Reputation: 2566
Does WebSphere offer an HTTP input filter / firewall like mod_security?
I know that it's possible to have Apache be the HTTP server front-end to WebSphere, but that type of configuration is beyond my influence. We're stuck using just what WebSphere itself can do.
EDIT - To clarify, I am not looking for authentication, authorization, or non-repudiation aspects of security here. I want a rule-based HTTP firewall like mod_security that works on WebSphere.
Also, I know that in version 1.x, there was a partial implementation of mod_security in Java. We currently have a custom, in-house solution that is a work-alike, but less arbitrarily configurable. Thanks!
Upvotes: 2
Views: 1362
Reputation: 798
Have a look at webcastellum http://sourceforge.net/projects/webcastellum/ It is an Java Opensource WAF. Sadly the Wesbsite of the maintainers is in German only but they seem to have some english documentation.

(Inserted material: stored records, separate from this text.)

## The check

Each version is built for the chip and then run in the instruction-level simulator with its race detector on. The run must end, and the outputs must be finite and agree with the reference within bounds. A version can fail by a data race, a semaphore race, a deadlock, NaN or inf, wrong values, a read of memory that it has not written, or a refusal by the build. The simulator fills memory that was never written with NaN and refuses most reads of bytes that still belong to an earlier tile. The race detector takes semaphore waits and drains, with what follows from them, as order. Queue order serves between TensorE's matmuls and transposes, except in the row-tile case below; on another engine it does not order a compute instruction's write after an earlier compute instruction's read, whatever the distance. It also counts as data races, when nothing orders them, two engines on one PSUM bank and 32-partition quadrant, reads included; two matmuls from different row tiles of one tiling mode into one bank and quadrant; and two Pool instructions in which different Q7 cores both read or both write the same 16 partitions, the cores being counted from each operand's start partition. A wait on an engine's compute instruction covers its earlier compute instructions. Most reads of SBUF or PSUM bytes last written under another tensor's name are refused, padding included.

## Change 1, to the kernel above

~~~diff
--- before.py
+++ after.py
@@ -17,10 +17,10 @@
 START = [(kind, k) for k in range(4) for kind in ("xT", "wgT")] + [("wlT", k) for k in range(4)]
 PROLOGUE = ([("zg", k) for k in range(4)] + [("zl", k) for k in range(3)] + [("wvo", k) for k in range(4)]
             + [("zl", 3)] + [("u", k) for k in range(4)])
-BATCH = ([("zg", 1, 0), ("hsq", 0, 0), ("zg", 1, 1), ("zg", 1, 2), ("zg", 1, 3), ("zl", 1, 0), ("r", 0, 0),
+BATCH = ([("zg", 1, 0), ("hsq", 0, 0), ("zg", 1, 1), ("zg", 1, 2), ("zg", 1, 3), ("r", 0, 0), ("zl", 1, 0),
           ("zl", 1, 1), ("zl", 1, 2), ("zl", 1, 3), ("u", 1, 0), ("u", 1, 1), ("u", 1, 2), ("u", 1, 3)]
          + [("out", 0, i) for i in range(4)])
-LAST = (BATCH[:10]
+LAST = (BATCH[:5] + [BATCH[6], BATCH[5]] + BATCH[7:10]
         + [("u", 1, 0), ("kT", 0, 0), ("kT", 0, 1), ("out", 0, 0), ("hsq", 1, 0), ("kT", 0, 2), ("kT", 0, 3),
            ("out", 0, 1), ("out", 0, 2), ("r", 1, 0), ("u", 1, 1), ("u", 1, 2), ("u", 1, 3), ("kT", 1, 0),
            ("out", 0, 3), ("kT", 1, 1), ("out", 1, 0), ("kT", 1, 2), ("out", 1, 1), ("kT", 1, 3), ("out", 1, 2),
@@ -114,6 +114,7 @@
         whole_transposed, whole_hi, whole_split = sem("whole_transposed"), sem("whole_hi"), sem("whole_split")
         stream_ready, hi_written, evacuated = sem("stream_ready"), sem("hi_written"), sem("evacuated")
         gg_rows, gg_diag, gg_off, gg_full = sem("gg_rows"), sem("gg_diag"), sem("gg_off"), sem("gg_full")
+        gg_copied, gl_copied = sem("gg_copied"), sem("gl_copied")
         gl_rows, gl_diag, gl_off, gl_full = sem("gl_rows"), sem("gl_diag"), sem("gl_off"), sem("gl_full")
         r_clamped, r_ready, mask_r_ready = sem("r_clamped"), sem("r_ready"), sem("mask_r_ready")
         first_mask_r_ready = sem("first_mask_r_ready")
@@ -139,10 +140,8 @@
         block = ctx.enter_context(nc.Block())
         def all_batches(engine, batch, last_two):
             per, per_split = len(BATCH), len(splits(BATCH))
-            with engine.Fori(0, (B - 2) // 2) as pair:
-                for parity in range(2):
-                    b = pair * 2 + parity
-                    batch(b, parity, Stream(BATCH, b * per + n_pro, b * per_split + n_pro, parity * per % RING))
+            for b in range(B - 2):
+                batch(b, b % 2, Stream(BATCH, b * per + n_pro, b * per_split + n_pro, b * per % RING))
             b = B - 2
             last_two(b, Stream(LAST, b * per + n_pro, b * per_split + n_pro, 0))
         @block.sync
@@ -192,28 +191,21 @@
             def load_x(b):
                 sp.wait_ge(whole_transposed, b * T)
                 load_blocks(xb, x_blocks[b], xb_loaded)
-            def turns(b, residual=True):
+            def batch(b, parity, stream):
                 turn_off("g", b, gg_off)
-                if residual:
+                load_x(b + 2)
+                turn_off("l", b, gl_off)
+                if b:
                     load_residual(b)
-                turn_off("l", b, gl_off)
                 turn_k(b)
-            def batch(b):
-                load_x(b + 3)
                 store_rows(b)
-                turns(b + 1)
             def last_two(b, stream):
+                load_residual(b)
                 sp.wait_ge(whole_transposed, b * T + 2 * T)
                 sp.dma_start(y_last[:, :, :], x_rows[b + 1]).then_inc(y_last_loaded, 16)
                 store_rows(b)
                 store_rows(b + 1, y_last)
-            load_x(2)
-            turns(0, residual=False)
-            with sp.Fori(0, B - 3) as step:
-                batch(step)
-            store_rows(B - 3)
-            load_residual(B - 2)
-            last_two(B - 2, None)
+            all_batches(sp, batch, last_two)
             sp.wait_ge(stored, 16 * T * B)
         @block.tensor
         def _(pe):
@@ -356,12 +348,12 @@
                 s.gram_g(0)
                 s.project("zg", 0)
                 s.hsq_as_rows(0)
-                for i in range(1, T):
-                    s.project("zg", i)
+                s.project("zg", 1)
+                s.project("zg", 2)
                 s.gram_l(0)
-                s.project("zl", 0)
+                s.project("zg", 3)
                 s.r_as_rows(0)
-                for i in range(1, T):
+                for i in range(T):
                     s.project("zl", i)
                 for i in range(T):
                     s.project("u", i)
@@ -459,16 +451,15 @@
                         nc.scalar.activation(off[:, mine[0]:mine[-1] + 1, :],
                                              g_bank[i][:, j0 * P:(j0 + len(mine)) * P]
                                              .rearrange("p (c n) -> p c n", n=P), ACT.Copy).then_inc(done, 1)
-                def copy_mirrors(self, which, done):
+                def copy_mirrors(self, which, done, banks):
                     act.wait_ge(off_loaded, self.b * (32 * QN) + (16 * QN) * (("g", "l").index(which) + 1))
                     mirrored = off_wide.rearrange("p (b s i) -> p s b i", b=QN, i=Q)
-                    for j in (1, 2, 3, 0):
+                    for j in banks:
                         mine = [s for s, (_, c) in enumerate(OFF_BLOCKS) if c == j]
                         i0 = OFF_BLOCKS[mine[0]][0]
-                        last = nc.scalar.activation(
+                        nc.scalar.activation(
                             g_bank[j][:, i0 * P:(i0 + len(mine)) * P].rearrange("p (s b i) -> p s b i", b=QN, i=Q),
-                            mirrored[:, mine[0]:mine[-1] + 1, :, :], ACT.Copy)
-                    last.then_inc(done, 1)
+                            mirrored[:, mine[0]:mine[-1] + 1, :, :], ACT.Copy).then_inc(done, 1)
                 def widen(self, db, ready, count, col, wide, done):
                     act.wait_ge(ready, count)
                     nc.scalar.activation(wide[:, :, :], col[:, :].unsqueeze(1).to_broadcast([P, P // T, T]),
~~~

They say in their Documentation WebCastellum is compatibel to all common J2EE-Servers: WebCastellum ist kompatibel zu allen gängigen JavaEE-Servern Bei der Implementierung von WebCastellum wurde auf Kompatibilität zu allen gängigen JavaEE-Servern, wie Tomcat, BEA Weblogic, JBoss oder WebSphere Wert gelegt.
Upvotes: 0
Reputation: 1
There are many attacks that target the web server in front of your application server, so you should get control of the configuration of that web server too.
Upvotes: 0
Reputation: 3593
J2EE has a standard way of securing it's apps. I recommend using this. If what you are trying to do is oddball, you could look at Custom User Registries (IBM specific), or implement a custom system all together with Servlet Filters.